Артиллерийские батареи грохотали, огневые точки сыпали треском. Смерть каждого настигала по-своему. Кто-то падал на бегу, другой разжимал руку, державшую оружие, и бессильно ронял на него голову. Одни умирали, стеная и молясь, другие — проклиная и скрежеща зубами. Кто-то ожидал смерти, лежа где-нибудь за камнем, до самого конца оставаясь сильным и спокойным.

Ценою жизни этих людей покупался километр за километром этого восточнокарельского шоссе — слякотное и извилистое, оно вело в Петрозаводск.

II

Дым с трудом поднимался из трубы в серое небо, сочившееся мелким дождем. Где-то близко била гаубичная батарея, с раскисшей дороги слышался рокот грузовиков, подвозящих боеприпасы. Но люди в палатках не слышали этих звуков, они продолжали спать. Пятнадцать часов без перерыва длился их сон, они лежали, словно мертвые, и не похоже было, чтобы сон этот скоро кончился.

Рахикайнен дежурил — следил за огнем. Чтобы убить время, он играл сам с собой в покер. Набрав в руки карты, он произнес:

— Что там у нас? Три шлюхи. Ну ладно!

Потом с раздражением сунул карты в колоду и взглянул на часы. Ему наконец-то пора было сменяться. Он разбудил Хиетанена:

— Эй, вставай смотреть за огнем.

Он довольно долго тряс и толкал товарища, пытаясь разбудить его. Наконец Хиетанен сел, спросонья провел рукой по волосам и широко раскрыл глаза. Он все еще не понимал, что с ним и где он.

— Вставай, твоя очередь следить за огнем.

— Ладно, — согласился Хиетанен и опять лег, явно не понимая, чего от него требуют. Рахикайнен снова принялся трясти его:

— Эй, встанешь ты наконец?!

Усталость удесятерила усилия Рахикайнена, так что в конце концов Хиетанен проснулся.

— Что?

— Твоя очередь следить за огнем.

— А, черт! Есть еще сухие дрова?

— Ну как же! Даже наколотые. Я вошел в патриотический раж и наколол их. Наверно, в состоянии военного психоза.
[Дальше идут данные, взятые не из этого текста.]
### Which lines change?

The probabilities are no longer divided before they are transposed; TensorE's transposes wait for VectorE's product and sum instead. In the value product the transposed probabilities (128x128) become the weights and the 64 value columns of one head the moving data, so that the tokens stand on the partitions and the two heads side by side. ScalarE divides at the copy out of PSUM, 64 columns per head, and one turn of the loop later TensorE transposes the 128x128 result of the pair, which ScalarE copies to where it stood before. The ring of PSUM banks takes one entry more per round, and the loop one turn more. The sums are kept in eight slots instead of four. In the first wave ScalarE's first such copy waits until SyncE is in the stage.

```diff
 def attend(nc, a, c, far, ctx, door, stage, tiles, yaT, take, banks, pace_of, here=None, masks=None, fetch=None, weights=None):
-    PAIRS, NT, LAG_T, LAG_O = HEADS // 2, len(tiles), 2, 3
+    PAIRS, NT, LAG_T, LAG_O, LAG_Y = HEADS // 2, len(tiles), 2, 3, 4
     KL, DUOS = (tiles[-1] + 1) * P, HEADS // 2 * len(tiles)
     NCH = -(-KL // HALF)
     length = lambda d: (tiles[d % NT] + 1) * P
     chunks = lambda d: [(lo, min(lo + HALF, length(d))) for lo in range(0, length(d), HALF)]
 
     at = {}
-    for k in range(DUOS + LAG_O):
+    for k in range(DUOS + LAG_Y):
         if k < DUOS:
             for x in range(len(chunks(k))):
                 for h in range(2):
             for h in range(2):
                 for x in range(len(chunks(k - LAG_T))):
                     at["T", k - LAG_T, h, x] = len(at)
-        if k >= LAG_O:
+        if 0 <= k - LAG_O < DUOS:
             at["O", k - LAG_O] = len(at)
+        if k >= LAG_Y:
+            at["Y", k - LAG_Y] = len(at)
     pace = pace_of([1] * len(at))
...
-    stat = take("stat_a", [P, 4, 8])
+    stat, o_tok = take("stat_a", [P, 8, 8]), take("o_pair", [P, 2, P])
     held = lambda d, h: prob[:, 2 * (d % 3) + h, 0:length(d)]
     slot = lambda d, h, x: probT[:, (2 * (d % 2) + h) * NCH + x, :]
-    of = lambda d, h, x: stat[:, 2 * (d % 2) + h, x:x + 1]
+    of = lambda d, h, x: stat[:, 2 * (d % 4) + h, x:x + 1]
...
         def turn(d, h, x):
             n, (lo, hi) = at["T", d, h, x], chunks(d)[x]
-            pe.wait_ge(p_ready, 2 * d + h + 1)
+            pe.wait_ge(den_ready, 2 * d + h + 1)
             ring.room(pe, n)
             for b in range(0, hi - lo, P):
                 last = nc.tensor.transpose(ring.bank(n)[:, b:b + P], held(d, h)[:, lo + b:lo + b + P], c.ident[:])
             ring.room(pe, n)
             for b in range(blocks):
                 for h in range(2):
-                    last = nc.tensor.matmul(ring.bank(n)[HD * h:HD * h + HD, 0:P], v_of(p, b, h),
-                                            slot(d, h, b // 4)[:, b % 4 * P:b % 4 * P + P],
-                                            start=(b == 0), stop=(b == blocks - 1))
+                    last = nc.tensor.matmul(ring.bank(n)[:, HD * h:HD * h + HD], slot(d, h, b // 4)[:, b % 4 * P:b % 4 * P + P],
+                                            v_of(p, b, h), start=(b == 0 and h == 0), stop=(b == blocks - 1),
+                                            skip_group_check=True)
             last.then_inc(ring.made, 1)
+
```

— Вот уж не ожидал, что ты на такое способен! А спать сладко, парень. Сколько времени мы уже спим?

— Трое суток.

Рахикайнен заполз на свое место и, прежде чем уснуть, успел сказать:

— Совсем недавно ударило по артиллеристам. Похоже, там теперь полно героев. Было слышно по крикам. Мне так хотелось сходить к ним, пошататься там. Говорят, артиллеристы получают больше хлеба. Может быть, удалось бы что-нибудь «организовать». Только я так и не собрался — слишком устал.
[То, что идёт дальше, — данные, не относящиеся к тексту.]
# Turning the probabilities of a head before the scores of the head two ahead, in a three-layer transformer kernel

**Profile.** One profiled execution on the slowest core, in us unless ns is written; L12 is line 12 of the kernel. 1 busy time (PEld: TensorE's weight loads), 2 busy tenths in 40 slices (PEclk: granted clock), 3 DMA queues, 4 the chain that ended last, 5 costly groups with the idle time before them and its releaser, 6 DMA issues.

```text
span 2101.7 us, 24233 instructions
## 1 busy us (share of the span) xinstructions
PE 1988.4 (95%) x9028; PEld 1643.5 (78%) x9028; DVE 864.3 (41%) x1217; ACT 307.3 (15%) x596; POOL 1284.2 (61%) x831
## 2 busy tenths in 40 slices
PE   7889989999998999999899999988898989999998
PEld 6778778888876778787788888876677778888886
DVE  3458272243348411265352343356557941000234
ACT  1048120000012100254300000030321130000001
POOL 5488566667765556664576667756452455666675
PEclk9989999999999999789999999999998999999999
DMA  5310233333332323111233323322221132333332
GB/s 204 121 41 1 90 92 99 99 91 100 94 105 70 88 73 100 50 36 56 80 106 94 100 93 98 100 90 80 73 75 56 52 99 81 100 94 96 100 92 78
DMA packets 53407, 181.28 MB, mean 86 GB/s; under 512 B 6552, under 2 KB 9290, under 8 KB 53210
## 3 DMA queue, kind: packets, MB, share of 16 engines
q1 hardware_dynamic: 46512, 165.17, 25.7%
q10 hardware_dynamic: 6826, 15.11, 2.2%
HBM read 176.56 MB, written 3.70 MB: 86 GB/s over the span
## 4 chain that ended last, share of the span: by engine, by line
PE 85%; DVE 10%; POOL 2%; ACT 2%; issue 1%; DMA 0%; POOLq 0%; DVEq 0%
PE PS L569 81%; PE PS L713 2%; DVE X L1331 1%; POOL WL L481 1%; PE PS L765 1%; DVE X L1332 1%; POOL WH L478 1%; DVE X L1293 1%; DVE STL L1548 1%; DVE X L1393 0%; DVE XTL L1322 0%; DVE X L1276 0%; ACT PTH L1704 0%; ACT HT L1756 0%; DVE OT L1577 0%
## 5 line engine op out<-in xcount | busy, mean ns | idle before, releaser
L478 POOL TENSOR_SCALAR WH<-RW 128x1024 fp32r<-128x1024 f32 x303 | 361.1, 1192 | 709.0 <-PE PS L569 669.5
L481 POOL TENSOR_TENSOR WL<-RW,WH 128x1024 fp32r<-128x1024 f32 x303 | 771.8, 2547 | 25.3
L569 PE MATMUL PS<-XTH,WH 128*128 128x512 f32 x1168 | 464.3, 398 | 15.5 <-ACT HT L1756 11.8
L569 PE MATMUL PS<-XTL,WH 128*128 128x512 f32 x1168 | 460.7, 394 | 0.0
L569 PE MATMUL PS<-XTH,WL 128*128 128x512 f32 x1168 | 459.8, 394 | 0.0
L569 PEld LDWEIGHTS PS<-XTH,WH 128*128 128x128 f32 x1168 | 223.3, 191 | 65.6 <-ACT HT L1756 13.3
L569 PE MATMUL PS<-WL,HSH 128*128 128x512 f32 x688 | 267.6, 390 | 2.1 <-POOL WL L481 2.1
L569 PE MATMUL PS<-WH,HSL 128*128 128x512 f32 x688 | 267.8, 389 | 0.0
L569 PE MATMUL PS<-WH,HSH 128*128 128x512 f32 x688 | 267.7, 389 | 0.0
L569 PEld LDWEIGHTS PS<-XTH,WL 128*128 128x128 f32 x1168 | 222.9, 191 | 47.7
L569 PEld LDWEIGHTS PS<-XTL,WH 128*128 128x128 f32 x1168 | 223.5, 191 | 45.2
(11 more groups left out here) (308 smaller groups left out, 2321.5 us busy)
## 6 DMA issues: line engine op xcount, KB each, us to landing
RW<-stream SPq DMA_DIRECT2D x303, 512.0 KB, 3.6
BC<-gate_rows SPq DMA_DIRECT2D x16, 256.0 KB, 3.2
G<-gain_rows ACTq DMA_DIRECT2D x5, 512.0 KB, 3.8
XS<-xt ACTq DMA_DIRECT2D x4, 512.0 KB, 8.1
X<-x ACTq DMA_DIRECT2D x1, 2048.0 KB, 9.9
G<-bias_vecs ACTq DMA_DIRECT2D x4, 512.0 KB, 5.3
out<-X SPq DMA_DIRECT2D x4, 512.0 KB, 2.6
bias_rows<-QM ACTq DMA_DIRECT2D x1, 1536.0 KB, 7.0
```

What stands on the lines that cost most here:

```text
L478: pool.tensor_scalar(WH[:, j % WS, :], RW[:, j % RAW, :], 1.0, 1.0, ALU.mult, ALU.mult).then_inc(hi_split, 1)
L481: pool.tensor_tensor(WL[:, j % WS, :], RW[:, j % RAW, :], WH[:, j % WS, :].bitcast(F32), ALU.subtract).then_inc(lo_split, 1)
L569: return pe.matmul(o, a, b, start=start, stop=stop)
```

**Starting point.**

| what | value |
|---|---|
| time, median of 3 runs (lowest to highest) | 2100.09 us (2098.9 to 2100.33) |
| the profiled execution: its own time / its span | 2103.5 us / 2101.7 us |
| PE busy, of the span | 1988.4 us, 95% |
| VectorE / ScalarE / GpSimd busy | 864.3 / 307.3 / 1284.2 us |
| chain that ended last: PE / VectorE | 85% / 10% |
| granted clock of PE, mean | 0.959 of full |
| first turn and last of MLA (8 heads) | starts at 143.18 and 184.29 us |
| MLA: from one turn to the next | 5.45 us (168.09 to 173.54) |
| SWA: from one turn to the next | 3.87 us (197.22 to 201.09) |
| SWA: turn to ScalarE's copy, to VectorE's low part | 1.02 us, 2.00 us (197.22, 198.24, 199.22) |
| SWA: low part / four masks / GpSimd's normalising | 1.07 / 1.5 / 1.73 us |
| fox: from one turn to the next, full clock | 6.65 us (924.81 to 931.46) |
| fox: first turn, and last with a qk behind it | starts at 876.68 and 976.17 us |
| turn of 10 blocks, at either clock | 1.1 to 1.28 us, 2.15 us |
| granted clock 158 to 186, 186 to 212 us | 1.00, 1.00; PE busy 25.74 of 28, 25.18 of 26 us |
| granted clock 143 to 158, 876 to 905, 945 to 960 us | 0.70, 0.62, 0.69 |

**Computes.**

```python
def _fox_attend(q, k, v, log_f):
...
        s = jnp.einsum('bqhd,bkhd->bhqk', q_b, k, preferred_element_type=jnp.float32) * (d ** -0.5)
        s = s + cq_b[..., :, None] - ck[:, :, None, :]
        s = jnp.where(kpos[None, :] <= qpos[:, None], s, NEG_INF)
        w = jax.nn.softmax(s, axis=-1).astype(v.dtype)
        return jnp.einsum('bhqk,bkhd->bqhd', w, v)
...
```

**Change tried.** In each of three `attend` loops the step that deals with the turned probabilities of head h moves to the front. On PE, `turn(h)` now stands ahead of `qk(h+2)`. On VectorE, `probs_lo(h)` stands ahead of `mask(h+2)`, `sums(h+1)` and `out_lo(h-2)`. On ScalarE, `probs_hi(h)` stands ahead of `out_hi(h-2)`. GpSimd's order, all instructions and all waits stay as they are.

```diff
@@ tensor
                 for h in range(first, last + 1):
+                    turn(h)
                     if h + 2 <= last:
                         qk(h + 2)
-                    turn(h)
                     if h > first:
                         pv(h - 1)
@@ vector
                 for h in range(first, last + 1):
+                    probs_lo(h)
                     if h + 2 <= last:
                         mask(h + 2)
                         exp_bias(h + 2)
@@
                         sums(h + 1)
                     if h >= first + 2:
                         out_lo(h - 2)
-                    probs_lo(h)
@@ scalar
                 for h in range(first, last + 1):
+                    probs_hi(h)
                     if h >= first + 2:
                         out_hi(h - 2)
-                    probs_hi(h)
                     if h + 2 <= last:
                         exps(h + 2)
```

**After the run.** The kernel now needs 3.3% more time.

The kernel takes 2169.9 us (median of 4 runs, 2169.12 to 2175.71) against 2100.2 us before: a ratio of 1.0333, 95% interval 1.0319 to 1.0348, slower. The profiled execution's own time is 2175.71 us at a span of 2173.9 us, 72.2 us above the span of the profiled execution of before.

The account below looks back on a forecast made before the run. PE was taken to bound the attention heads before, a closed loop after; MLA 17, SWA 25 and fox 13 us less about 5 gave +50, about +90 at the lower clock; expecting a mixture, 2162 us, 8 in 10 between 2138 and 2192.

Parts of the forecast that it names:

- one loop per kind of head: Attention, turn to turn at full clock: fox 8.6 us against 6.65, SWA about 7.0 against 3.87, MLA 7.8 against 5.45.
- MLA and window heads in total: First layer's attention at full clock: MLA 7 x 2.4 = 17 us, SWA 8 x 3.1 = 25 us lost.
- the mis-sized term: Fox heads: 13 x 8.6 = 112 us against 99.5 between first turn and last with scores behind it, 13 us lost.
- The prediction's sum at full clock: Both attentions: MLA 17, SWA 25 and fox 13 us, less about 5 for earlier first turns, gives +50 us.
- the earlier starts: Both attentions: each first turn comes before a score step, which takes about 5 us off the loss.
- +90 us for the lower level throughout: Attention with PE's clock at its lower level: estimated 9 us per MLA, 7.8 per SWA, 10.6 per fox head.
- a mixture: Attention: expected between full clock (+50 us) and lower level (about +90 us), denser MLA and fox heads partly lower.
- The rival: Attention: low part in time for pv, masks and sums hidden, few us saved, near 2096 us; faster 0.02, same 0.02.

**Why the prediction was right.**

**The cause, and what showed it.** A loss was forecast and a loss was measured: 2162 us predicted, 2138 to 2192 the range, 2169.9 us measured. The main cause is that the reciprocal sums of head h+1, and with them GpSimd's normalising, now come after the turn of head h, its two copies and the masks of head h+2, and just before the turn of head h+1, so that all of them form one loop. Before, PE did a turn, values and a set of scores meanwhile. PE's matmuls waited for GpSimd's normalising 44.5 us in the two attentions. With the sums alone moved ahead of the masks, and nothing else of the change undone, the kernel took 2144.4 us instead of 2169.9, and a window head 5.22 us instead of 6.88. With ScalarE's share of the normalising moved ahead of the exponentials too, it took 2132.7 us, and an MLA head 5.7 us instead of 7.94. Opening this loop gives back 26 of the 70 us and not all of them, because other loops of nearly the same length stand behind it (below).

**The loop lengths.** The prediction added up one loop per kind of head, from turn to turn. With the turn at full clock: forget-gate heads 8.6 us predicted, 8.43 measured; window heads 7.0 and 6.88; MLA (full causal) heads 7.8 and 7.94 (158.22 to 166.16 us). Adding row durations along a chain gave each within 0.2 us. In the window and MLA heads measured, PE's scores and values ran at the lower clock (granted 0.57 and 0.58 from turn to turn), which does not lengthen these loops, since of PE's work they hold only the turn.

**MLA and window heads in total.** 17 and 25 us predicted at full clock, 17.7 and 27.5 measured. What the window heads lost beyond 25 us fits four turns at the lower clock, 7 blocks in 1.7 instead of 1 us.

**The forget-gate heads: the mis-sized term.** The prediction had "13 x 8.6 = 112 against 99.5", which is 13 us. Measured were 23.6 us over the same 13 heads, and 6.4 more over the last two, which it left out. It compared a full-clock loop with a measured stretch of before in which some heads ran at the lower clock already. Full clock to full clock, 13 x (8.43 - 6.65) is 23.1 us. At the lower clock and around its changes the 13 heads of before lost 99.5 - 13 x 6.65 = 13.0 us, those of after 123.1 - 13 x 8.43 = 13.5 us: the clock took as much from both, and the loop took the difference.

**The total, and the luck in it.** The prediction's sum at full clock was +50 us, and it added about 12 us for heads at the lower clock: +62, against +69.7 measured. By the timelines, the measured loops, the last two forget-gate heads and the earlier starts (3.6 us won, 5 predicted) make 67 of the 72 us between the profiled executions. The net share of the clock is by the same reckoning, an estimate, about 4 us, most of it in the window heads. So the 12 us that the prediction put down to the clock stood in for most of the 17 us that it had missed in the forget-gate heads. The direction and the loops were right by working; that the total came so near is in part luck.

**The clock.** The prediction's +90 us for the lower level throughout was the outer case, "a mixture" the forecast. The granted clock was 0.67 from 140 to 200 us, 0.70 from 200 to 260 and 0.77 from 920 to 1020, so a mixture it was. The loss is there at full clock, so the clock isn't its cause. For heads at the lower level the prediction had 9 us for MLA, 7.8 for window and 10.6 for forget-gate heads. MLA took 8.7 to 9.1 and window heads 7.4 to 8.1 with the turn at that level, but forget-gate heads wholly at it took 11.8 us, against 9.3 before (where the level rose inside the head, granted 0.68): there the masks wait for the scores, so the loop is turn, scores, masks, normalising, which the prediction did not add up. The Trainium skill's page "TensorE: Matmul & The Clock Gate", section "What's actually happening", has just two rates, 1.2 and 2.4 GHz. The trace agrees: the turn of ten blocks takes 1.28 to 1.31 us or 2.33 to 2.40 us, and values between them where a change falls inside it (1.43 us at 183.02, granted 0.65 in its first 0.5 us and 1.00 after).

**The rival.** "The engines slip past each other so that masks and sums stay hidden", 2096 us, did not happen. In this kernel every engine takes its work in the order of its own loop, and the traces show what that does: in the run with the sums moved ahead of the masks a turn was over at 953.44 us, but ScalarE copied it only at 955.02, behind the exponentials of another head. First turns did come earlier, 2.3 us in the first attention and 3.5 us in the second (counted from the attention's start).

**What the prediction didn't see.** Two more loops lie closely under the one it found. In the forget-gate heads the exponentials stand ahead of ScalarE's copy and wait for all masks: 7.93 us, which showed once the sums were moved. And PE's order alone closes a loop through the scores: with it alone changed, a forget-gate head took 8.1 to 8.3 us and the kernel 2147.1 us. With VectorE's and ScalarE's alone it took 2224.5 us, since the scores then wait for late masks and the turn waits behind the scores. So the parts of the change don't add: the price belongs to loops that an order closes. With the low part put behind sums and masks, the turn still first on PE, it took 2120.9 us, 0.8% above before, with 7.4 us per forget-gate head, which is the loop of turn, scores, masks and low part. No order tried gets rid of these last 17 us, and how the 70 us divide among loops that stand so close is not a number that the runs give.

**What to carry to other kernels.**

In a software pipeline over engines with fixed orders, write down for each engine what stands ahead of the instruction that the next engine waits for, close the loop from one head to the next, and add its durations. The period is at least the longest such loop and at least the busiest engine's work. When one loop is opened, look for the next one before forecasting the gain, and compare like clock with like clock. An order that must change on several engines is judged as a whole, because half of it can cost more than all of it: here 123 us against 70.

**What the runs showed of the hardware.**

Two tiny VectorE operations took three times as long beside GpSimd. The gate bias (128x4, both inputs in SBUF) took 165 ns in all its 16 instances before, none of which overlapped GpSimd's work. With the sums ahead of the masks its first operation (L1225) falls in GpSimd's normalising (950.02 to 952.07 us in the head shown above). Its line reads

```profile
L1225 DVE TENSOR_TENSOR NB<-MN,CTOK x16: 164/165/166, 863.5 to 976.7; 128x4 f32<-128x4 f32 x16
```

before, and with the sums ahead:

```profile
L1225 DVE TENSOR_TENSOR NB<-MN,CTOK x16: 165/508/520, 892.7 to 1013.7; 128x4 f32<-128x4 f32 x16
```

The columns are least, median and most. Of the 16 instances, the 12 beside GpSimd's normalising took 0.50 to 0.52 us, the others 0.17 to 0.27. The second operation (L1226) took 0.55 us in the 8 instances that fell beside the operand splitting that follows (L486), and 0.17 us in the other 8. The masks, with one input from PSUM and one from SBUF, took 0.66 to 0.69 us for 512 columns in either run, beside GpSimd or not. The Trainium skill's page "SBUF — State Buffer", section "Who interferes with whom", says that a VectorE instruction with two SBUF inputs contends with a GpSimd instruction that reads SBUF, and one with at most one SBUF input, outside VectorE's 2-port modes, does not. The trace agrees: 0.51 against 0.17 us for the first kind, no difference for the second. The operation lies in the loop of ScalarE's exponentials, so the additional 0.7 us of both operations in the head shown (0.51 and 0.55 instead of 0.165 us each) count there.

Хиетанен выглянул наружу. На шоссе стояли три подбитых танка, на обочине лежало несколько убитых русских. Там вчера отразили контрудар противника. Хиетанен засучил штанину и осмотрел маленькую рану на ноге. Она уже покрылась коркой и, по-видимому, заживала. Хиетанена ранило осколком снаряда, посланного одним из танков, стоящих теперь на дороге, и осколок попал ему в ногу. Хиетанен зажег спичку и подержал в огне булавку, чтобы убить микробов, а затем выковырял осколок, который теперь лежал у него в бумажнике, завернутый в бумагу.